The document then goes on to list a variety of “abuses” that “will not be tolerated.” Leaders of Lander County, which approved a similar move, have also been receiving positive responses from citizens. Later in 2021, Newman said, New York counties started joining the bandwagon: Lawmakers in a conservative western New York county voted unanimously to become a “constitutional sanctuary” where the rights enshrined in the U.S. Constitution’s Bill of Rights will be protected. Under the legislation, Cattaraugus County declared itself to be a “Constitutional County, unwavering in its commitment to protect the constitutional rights of its citizens.”

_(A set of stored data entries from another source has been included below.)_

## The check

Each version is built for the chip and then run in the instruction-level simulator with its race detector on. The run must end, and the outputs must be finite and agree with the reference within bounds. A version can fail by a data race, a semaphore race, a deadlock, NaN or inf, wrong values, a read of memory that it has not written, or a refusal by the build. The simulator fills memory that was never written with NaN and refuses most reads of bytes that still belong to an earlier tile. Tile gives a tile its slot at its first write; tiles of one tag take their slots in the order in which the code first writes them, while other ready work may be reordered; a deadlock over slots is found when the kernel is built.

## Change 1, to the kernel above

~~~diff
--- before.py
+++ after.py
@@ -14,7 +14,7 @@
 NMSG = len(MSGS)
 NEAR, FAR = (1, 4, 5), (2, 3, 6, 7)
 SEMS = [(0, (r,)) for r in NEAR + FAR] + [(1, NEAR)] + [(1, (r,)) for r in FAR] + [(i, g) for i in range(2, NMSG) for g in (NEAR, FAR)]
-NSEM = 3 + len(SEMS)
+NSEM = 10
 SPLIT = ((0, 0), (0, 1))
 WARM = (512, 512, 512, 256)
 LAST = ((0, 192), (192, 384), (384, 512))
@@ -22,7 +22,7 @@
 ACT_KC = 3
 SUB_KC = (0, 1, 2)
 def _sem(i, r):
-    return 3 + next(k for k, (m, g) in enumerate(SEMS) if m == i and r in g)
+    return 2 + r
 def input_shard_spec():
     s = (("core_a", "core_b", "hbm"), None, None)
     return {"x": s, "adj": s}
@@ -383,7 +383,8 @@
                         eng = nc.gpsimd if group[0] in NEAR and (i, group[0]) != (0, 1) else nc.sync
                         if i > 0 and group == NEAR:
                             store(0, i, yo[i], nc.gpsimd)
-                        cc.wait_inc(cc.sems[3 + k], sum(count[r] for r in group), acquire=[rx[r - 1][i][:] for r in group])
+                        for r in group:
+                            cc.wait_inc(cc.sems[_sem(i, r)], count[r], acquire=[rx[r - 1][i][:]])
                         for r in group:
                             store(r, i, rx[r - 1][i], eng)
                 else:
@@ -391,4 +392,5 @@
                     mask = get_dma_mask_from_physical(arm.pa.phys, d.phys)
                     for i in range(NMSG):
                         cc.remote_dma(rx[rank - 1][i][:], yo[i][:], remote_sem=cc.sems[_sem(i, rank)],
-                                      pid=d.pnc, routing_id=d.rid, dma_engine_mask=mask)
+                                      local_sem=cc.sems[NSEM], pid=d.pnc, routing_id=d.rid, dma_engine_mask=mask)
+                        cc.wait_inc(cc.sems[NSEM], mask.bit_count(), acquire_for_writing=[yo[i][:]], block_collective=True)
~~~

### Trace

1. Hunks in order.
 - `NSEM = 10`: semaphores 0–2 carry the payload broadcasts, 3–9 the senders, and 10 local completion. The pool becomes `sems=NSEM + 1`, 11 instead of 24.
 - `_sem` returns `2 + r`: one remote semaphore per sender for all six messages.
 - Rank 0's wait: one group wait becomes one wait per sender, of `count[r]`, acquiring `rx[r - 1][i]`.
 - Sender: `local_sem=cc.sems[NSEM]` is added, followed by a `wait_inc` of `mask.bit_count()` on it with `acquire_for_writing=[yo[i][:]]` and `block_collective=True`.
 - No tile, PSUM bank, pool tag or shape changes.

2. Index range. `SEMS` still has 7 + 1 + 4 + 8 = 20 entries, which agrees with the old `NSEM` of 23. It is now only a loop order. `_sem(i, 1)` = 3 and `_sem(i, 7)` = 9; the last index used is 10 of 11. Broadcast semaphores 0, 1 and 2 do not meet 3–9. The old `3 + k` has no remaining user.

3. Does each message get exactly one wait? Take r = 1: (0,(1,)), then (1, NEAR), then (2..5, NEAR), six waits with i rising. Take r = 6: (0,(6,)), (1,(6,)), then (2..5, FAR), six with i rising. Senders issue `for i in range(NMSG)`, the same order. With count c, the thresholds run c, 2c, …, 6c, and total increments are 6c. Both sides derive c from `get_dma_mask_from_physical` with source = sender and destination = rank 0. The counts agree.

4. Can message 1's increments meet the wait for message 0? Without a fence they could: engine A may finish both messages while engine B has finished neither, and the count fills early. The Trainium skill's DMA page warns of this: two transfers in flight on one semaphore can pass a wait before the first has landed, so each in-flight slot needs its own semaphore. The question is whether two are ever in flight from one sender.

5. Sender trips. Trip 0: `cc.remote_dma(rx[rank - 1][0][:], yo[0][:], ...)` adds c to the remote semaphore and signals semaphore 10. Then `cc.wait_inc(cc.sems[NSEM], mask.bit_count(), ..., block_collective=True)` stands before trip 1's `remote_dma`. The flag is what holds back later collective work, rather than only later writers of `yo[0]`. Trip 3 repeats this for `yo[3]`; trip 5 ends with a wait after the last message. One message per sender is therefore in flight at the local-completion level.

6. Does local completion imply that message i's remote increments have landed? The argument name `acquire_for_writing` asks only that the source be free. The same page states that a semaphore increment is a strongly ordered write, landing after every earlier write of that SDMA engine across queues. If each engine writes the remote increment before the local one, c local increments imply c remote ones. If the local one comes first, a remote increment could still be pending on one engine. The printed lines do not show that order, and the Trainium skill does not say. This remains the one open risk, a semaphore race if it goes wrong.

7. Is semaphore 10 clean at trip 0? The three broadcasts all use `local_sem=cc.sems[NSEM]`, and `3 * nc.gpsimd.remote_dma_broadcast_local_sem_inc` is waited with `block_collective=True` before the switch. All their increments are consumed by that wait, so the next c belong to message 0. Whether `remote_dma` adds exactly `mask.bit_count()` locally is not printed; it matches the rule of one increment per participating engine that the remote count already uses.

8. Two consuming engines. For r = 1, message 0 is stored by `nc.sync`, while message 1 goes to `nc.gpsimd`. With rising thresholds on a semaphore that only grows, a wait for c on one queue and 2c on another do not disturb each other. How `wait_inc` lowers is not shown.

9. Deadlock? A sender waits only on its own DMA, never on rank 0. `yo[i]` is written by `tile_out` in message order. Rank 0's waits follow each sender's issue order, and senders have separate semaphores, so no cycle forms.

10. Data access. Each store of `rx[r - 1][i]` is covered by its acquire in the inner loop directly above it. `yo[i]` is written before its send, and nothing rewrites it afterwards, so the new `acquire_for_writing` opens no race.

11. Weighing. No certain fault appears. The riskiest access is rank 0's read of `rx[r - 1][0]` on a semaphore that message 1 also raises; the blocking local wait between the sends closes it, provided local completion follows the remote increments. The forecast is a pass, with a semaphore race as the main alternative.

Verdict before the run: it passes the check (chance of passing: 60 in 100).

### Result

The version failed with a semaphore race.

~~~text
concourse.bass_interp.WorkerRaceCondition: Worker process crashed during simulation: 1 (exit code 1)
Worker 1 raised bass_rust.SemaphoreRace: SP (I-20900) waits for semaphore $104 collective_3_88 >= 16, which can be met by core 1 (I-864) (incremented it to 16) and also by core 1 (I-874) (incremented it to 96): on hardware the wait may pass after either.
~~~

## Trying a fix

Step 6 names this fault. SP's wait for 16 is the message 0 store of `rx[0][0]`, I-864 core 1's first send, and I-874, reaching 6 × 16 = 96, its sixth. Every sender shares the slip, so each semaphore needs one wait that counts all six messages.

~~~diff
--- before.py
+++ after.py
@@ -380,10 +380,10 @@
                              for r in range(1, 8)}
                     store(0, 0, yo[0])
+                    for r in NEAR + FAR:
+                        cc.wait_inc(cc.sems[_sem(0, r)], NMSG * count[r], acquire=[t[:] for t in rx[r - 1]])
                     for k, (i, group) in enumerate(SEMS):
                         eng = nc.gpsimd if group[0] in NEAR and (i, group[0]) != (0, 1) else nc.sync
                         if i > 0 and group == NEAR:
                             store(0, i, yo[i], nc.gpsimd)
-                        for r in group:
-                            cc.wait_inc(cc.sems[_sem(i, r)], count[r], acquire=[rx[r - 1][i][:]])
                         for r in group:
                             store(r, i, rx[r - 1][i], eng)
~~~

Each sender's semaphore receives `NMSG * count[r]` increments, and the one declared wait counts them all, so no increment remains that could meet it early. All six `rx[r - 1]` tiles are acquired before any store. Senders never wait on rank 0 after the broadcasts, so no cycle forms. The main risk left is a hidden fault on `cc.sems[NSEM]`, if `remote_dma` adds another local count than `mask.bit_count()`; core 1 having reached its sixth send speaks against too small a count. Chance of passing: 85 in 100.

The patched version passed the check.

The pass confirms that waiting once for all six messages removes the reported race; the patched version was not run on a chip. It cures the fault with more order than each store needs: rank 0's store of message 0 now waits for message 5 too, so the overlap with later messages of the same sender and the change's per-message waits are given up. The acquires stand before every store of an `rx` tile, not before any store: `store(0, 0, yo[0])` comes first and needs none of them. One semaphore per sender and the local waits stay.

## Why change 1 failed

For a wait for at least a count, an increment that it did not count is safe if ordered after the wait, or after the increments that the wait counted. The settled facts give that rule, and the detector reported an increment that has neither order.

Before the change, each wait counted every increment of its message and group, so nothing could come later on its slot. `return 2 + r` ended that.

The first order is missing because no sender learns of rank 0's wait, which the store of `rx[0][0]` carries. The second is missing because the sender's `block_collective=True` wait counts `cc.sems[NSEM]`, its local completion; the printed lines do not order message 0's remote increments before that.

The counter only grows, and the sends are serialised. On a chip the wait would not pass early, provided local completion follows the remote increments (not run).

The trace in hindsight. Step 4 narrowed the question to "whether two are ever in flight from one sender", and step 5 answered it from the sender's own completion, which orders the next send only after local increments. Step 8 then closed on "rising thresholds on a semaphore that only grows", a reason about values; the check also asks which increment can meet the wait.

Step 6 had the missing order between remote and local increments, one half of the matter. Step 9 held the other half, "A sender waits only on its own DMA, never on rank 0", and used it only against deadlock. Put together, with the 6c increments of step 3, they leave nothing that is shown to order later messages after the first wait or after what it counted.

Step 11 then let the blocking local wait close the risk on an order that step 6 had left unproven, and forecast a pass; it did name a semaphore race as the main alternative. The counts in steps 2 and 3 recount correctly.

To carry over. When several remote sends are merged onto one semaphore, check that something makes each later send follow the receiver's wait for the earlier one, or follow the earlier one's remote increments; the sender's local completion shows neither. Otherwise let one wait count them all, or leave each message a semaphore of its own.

He pointed out that “If state or federal government continue to overstep their bounds and intrude into the lives of our citizens with unconstitutional mandates, our legislature will step up and challenge that,” said Cattaraugus County Legislator Ginger Schroder, an attorney in private practice who drafted and pushed the resolution in response to pressure from the community.
Pointing to the Florida Constitution and the U.S. Supreme Court decision on federalism, Newman said the Florida document “vests counties with the power of self-government, which must be liberally construed in favor of home rule.” He added that the High Court agrees. Referring to early Anglo-Saxon history, he said that when King Charles sought to rule as a tyrant and even dissolve Parliament in 1642, Christians fought back, and four years of civil war laid the groundwork for more civil liberty and representative government in England. King Charles, he added, was put on trial for treason, found guilty, and beheaded.
Newman also made several Magna Carta and Biblical references to the due process of law and concluded his remarks saying, “With a firm reliance on the protection of Divine Providence, we mutually pledge to each other our Lives, our Fortunes, and our sacred Honor.”